To determine the prognostic factors of biochemical recurrence in patients who failed to achieve an undetectable prostate-specific antigen (PSA) after radical prostatectomy (RP) for prostate cancer.
We reviewed data on 240 men who underwent RP as first-line treatment and who had a PSA assay available at 6 weeks after surgery. Persistent detectable PSA was defined as a PSA level ≥0.1 ng/ml at 6 weeks after surgery.

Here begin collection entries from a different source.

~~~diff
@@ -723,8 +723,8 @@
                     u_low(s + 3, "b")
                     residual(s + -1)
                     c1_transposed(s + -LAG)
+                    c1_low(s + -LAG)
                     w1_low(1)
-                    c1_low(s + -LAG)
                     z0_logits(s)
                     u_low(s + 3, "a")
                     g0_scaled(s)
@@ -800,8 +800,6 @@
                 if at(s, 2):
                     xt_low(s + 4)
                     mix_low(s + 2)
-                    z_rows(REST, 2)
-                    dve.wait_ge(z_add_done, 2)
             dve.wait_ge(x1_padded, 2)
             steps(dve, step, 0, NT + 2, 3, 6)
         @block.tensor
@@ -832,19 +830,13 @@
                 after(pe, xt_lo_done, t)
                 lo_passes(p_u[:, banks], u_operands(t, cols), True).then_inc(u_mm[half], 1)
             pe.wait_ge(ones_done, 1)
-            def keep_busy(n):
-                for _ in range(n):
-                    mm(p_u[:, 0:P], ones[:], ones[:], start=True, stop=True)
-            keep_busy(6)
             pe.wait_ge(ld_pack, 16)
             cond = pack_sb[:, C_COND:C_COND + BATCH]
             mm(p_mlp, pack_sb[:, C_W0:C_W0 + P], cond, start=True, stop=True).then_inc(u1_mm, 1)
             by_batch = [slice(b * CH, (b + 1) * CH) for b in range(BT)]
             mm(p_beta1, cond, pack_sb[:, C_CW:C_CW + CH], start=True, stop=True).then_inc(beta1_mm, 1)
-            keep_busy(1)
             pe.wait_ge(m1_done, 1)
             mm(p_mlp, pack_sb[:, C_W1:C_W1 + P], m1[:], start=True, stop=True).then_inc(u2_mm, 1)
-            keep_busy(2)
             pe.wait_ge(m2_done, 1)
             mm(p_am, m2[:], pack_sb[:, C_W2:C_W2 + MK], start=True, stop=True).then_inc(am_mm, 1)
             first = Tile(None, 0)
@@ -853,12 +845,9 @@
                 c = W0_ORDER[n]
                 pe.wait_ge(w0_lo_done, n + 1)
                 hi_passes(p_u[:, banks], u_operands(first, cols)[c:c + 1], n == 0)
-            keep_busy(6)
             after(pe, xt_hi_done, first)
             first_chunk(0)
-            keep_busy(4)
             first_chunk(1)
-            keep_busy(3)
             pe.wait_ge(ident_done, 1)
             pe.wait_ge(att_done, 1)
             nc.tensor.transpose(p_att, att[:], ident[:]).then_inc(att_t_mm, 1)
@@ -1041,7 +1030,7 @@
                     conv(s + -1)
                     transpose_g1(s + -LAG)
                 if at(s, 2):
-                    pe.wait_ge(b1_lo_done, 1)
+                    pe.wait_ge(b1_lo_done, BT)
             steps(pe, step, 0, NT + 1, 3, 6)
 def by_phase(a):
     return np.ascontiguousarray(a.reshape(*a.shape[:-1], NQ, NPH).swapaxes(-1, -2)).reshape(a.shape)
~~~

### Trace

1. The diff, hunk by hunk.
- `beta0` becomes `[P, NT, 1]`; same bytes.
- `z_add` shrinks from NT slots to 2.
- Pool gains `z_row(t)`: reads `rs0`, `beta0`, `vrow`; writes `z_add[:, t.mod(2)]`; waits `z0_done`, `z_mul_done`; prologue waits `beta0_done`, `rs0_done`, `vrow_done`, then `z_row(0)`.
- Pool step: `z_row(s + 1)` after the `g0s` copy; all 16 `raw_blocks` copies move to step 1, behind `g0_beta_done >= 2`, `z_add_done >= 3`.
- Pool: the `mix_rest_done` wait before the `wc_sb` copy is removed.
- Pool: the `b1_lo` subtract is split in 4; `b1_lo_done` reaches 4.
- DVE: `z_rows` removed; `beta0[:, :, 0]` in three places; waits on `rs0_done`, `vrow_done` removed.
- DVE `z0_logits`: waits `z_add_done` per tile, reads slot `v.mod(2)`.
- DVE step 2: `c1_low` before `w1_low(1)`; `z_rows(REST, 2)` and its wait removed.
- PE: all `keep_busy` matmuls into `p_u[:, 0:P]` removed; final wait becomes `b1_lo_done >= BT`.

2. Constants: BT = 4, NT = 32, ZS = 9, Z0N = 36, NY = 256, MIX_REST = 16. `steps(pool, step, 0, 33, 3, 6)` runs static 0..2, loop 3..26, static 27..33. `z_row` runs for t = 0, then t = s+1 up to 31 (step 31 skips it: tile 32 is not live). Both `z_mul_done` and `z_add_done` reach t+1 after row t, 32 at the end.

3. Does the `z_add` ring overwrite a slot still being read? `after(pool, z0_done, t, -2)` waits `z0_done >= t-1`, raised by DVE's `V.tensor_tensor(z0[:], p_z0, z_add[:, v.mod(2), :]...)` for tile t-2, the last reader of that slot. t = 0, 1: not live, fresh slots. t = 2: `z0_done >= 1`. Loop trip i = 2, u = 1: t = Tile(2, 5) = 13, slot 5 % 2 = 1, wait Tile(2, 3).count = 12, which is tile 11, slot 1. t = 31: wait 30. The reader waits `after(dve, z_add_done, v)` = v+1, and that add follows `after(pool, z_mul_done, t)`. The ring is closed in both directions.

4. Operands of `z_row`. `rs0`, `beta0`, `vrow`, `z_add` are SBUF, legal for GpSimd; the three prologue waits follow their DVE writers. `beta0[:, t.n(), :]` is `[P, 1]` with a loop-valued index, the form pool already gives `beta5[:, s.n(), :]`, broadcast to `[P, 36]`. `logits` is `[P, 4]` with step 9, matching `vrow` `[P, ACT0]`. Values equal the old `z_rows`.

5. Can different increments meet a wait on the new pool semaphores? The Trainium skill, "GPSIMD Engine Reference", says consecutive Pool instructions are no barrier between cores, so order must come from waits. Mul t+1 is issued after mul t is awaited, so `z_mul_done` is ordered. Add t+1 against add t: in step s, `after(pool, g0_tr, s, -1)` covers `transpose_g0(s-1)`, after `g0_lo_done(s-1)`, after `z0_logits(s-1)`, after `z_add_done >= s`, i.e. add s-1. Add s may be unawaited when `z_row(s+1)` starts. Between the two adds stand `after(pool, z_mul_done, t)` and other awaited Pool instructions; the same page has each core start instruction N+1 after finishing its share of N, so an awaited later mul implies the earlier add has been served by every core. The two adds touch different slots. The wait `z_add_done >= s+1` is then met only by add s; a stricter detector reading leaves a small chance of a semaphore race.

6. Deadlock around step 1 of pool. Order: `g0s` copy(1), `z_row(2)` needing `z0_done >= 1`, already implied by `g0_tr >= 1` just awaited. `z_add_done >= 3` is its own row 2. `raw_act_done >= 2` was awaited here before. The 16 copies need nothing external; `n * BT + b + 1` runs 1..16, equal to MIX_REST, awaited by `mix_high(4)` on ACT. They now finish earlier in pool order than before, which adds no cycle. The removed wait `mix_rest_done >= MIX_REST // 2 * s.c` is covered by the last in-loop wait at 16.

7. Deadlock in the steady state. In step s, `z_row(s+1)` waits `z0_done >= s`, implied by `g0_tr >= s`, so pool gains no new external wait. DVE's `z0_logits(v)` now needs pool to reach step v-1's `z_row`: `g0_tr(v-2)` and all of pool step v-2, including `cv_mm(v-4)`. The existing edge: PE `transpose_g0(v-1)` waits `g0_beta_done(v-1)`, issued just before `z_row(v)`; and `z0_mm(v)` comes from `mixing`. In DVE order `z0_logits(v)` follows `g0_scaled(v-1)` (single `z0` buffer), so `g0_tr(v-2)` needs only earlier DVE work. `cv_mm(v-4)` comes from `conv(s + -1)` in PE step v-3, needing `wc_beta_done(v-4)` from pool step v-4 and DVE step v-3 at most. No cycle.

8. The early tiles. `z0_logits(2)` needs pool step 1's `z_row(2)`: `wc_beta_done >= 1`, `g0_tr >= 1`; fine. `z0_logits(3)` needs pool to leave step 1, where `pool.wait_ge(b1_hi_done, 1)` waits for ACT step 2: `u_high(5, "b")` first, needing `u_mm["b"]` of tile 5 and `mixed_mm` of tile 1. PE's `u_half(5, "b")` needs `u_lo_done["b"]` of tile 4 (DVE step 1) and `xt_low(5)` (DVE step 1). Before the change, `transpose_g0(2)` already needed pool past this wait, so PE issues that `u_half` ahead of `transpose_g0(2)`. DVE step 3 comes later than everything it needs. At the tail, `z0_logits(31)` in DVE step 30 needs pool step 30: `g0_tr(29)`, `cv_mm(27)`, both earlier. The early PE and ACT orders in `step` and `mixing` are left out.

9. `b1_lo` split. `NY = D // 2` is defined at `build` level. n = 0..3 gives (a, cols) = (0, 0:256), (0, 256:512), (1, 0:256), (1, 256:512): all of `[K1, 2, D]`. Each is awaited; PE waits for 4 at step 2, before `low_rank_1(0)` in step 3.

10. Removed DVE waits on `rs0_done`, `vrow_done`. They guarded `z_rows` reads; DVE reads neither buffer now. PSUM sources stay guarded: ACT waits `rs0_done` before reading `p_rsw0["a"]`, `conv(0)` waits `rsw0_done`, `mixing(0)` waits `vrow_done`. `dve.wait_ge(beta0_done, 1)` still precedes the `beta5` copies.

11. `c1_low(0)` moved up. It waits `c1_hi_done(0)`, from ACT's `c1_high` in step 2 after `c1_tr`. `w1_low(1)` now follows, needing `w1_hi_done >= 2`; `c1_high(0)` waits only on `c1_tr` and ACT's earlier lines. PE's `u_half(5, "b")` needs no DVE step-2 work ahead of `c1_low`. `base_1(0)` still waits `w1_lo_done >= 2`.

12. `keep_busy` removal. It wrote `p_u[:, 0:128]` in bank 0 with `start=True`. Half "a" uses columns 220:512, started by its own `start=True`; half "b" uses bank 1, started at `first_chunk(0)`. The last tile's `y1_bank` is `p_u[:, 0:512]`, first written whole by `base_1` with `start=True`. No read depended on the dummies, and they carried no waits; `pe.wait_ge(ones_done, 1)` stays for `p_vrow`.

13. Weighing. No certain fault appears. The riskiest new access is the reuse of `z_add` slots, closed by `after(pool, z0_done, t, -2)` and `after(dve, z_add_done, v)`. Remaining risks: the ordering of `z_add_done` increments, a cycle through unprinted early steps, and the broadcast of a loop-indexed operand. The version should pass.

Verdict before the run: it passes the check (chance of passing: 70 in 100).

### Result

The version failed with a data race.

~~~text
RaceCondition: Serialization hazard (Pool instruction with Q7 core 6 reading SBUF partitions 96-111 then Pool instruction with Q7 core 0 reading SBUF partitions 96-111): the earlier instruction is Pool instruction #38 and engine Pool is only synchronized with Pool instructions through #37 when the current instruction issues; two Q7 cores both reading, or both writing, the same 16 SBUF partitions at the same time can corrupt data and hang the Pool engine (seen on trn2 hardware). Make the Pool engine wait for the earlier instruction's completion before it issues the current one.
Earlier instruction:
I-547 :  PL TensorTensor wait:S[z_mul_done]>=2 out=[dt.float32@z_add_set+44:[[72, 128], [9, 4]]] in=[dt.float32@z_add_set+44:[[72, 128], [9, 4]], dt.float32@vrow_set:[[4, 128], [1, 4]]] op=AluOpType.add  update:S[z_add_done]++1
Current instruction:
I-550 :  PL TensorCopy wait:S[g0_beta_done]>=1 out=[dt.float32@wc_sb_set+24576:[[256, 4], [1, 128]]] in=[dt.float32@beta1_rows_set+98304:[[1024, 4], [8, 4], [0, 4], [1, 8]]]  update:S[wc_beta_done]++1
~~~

Overall, 83 men presented persistently elevated PSA after RP and 81 had a biochemical recurrence. Median follow-up was 44 months. In univariate analysis, these factors were associated with biochemical recurrence: preoperative PSA level (P < 0.0001), biopsy and pathologic Gleason score (P < 0.001), capsular involvement (P = 0.0001), positive surgical margins (P < 0.0001), pathological stage ≥T3 (P = 0.0001), and detectable post-operative PSA ≥0.1 ng/ml (P = 0.0001). In a multivariate analysis, only the detectable post-operative PSA level ≥0.1 ng/mL (P = 0.001), positive surgical margins (P = 0.002), and pathological stage ≥T3 (P < 0.001) were significant. The individual, five-year, PSA-free survival rate for men with post-operative PSA < 0.1 ng/ml and ≥0.1 ng/ml were 59 and 42%, respectively (P < 0.001).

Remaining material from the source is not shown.